The top headline of the most important newspaper in the world, The New York Times, on May 27th, 2011 was titled: "Aid Pledge by Group of 8 Seeks to Bolster Arab Democracy".  Authored by Liz Alderman, the article tells us a great deal about the deep indoctrination and newspeak where words which previously had philosophical, political, and moral definitions which meant something are redefined into meaningless marketing double-talk.  How?  Let's take a look at the purported goal of the announcement: "democracy".

Wikipedia claims democracy as "Democracy is a form of government in which all citizens have an equal say in the decisions that affect their lives" and then goes on at length to describe other factors and considerations, notably the idea that "equality and freedom have both been identified as important characteristics of democracy since ancient times".  Equality was the goal that Adam Smith was pursuing with his plan for markets, which he predicted would result if people could operate with perfect liberty.  Given the perfection to act without obstacle in any way they might conceive, people would rationally choose outcomes resulting in such perfect liberty. 

The "G8" are said to represent rich countries, but really only represent some controlling elites within them.  These controlling elites are what Adam Smith called "the principal architects of policy".  Smith rightly noted that these planners make certain they gain profit, regardless of "how grievous the effect on others".  In the article, we learn that "the threat of economic stagnation could undermine democracy."  Since economic factors like profit often come at expenses that aren't of economic interest, (war, fear, suffering, death, pollution, etc.) I tend to be a bit skeptical.  When spectacularly rich collectivist organizations with histories of slavery, conquest, racism, and the like claim to want to "help" the poor, it suggests the same kind of help might be offered as England's conquest of India, Germany's invasion of Poland, or the U.S. puppet regimes installed by men like Smedley Darlington Butler.  All kinds of red flags go up - for me anyway.

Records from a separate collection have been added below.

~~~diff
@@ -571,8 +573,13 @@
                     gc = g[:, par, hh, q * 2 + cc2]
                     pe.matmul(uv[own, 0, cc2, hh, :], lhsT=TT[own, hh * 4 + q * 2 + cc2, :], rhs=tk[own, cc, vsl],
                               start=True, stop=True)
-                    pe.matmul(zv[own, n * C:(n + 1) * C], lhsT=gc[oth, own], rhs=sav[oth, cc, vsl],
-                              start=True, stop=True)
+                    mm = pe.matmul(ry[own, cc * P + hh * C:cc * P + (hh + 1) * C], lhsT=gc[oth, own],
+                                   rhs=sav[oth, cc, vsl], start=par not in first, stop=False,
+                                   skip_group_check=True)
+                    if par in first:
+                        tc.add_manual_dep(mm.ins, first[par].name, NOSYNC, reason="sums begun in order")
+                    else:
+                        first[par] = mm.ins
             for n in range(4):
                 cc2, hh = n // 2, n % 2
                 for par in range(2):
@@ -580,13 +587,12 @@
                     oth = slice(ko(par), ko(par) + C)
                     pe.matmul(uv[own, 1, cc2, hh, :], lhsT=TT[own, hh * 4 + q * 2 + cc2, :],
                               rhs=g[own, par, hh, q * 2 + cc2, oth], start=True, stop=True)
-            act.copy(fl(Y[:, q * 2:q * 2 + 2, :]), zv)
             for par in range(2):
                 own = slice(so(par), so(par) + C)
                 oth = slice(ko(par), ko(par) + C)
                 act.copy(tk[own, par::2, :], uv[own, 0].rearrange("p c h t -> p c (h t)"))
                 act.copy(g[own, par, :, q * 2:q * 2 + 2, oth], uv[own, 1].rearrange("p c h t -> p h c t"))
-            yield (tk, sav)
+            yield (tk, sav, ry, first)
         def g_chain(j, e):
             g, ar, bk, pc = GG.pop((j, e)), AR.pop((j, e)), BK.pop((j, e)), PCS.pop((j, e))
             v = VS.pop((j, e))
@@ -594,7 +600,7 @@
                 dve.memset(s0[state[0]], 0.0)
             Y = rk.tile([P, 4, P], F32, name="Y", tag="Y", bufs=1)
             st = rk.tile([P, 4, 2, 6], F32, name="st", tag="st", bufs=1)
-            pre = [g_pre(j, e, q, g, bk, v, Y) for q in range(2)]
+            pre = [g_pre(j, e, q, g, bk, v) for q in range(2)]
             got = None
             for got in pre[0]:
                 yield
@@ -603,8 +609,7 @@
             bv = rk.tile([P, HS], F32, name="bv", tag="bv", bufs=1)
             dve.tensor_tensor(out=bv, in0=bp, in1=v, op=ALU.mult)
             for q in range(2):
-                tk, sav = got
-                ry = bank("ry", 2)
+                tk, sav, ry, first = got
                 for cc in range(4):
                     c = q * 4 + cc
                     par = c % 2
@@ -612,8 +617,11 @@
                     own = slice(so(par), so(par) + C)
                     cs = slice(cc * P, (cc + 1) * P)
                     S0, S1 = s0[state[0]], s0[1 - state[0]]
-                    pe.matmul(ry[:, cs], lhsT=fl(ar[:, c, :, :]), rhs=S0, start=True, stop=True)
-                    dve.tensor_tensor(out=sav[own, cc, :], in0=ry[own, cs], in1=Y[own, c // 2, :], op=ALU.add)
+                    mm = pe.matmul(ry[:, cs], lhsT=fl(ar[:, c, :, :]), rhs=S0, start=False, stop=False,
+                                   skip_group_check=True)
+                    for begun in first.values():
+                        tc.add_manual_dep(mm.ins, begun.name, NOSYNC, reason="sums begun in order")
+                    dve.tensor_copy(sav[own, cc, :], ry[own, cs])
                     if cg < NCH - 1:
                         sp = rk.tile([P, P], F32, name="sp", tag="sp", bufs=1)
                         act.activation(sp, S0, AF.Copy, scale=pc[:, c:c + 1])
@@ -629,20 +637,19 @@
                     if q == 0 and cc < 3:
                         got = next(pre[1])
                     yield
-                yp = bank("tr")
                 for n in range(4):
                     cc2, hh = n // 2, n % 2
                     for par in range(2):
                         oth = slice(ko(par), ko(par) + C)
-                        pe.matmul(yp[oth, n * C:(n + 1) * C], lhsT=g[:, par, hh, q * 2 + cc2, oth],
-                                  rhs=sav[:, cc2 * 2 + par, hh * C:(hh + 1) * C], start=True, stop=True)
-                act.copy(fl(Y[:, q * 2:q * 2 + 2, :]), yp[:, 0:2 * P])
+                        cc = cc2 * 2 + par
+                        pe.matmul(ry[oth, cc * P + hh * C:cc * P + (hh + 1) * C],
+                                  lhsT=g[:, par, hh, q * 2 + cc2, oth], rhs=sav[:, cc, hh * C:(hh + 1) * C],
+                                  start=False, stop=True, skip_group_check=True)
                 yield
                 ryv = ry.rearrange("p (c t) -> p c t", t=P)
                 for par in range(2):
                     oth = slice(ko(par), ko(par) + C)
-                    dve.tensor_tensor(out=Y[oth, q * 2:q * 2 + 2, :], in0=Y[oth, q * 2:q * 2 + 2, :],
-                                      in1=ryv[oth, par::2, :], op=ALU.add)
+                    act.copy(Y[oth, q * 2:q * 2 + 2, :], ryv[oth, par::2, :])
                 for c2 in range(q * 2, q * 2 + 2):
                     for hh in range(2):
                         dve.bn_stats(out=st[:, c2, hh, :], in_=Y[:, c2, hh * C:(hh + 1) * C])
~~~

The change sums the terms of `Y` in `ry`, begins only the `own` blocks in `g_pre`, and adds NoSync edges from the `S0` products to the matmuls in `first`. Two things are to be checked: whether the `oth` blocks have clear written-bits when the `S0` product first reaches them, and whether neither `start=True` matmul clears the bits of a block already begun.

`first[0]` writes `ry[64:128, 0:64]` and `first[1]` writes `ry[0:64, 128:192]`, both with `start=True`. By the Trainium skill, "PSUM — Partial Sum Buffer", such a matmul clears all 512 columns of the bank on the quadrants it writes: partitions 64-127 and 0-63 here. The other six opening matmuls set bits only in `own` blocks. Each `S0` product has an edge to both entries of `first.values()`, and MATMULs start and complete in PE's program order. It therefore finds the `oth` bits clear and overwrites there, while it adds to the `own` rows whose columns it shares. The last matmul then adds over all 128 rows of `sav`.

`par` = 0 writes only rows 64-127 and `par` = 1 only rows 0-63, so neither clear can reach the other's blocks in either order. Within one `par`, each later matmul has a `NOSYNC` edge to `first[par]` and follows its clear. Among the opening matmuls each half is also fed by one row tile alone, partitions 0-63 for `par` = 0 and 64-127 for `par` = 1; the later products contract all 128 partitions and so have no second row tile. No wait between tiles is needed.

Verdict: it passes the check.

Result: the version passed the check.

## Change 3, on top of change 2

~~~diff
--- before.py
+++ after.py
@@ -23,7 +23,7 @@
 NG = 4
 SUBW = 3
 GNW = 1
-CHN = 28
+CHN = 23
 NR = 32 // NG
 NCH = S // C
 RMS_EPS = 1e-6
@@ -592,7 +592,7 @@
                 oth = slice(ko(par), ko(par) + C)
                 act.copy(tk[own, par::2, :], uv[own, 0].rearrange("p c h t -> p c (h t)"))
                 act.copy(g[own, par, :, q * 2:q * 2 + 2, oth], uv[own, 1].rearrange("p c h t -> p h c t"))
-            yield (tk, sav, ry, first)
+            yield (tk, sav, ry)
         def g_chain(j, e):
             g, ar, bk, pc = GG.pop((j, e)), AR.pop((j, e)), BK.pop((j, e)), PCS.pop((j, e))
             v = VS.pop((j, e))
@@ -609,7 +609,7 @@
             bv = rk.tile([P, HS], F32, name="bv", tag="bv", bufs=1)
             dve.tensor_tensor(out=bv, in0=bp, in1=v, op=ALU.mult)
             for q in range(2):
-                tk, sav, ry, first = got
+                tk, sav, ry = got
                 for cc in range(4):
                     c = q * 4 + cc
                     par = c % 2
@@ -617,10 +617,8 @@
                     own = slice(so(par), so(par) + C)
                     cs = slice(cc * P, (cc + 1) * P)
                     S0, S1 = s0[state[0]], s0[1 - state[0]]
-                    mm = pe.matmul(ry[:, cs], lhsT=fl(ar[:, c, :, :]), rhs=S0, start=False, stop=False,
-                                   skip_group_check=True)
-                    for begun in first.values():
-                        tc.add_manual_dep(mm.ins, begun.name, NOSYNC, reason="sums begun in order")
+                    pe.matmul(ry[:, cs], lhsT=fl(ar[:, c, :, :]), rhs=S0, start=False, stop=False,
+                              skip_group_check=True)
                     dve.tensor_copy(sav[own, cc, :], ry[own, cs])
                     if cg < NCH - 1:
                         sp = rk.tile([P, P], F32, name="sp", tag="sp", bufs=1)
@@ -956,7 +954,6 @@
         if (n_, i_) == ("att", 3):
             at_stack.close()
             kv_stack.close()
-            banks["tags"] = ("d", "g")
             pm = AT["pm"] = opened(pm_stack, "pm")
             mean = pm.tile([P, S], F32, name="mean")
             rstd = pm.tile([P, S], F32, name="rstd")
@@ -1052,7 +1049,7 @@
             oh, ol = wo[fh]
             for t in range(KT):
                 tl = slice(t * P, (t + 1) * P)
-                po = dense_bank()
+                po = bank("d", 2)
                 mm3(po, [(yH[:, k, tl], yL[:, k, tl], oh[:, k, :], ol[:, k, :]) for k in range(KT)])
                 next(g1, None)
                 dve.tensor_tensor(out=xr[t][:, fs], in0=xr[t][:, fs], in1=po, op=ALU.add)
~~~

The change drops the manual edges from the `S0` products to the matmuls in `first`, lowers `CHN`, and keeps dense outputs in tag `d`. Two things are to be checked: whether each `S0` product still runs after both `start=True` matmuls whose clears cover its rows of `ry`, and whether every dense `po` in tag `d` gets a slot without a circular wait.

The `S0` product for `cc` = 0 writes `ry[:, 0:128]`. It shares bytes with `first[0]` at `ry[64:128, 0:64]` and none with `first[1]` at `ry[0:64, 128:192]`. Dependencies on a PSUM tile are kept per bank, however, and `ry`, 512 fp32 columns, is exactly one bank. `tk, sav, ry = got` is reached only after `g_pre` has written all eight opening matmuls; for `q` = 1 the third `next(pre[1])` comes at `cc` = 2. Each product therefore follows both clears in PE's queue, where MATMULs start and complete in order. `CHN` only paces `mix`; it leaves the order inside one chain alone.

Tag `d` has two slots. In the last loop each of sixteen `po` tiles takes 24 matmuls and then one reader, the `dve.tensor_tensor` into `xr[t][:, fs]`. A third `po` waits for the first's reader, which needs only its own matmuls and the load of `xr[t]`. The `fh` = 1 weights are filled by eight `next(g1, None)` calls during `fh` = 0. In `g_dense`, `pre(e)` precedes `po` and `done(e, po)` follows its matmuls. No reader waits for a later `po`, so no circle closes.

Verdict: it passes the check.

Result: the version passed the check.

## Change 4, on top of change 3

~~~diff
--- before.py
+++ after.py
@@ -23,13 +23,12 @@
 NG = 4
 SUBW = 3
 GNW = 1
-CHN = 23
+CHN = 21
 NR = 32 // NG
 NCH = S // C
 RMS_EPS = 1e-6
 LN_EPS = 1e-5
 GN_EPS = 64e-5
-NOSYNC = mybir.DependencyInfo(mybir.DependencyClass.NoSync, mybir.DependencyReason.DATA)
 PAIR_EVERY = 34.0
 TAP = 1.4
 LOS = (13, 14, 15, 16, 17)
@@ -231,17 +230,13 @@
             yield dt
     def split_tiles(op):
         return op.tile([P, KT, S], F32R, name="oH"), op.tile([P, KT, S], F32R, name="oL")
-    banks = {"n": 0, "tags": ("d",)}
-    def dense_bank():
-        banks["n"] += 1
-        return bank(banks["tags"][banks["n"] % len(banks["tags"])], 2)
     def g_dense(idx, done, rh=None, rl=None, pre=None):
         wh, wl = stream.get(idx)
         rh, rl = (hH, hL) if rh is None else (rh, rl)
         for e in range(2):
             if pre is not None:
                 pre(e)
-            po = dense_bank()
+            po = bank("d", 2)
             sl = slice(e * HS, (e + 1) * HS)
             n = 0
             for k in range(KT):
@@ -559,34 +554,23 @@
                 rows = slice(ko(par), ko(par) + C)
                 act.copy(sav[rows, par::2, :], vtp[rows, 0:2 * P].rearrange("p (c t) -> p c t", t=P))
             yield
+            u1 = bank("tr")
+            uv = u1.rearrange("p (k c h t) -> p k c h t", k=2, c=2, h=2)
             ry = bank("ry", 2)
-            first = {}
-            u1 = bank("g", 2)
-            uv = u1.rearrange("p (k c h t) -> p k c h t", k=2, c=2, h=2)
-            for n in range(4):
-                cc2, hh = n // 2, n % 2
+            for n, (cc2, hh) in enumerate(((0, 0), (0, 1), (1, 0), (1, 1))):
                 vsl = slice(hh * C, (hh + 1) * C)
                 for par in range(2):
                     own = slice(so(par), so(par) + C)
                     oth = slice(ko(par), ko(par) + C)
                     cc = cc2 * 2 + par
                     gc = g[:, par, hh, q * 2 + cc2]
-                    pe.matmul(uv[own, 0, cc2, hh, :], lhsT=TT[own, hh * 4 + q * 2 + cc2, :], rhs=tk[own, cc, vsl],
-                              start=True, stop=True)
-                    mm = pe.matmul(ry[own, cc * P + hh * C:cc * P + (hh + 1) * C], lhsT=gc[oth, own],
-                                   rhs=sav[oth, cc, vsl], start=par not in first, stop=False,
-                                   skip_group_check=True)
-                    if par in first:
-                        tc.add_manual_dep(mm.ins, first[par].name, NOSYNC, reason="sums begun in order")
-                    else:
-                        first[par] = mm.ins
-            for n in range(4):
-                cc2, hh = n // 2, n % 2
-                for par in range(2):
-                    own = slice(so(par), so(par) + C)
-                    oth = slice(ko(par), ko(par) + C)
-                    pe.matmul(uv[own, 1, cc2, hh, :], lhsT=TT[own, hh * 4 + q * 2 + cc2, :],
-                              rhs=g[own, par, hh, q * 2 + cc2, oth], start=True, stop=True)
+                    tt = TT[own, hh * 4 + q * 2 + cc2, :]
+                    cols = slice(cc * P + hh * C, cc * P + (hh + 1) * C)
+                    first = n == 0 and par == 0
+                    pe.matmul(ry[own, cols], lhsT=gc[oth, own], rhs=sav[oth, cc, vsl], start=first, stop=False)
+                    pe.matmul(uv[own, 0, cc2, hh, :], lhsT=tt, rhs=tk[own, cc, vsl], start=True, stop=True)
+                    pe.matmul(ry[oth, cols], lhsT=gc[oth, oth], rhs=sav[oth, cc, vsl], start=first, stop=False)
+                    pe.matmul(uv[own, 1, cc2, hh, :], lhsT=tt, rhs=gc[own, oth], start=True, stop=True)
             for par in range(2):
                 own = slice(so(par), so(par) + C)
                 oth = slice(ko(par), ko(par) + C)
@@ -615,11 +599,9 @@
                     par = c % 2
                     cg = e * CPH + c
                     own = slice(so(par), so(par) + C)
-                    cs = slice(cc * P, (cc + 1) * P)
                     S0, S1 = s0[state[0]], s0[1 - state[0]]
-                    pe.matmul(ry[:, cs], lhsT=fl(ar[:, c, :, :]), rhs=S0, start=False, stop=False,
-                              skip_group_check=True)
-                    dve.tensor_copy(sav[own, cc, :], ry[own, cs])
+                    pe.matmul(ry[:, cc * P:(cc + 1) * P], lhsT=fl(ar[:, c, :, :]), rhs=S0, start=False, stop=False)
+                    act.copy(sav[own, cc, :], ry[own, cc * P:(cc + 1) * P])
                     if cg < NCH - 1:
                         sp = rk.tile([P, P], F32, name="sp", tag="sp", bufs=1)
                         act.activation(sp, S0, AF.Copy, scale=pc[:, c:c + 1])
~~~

Not so in this article, as the claims to noble ideals and charitable aspirations of these neo-imperialists are announced without a hint of skepticism.  After international groups like the G8 have violently destroyed secular movements of people trying to obtain a meaningful say in their societies, (for decades) now we are warned "that the democracy movement in the Arab world could be 'hijacked' by Islamic radicals if the West did not help stabilize the economies". 

What kind of democracy would these rich elites like?  Ordinarily we might suspect the kind where foreign corporations can come in and maintain control over the population, but it would be impolitic to use such coarse language.  More politically correct would be to assert not that democracy is based on the ancient principles of self-determination and equality, but rather to claim: "Democracy...could be rooted only in economic reforms".  This was clarified as: "open markets, equal opportunities and jobs to lower staggeringly high unemployment rates, especially among restless youths".  Thus, attacking defenseless production of local markets with rich industrial products (which are often subsidized in rich countries) and turning "restless youths into sweatshop wage slaves is democracy.

Ms. Alderman reports this as completely normal, perhaps even a welcome humanitarian gesture.  The author's belief in the importance of profit for foreign investors is demonstrated by her dismissive reference to "Old leftist political parties" who are demanding the new government act "to help the poor, even at the price of discouraging foreign investors."  Clearly, anyone who thinks government should protect its citizens from harm do to poverty rather than insure profits for foreign corporations is misguided at best, but potentially dangerously insane.  Clearly, the author and contributors David Kirkpatrick and Mark Landler know little of their own countries' economic development, or perhaps they think things proven to work in the past are worth considering in light of European Bank claims its "expertise" should trump the uninformed, misguided ideas of the overwhelming majority of the population.  Democracy, we learn from this article, means following the historically predatory plans of the International Monetary Fund and the European Bank, not those old Greek ideas of equality and freedom.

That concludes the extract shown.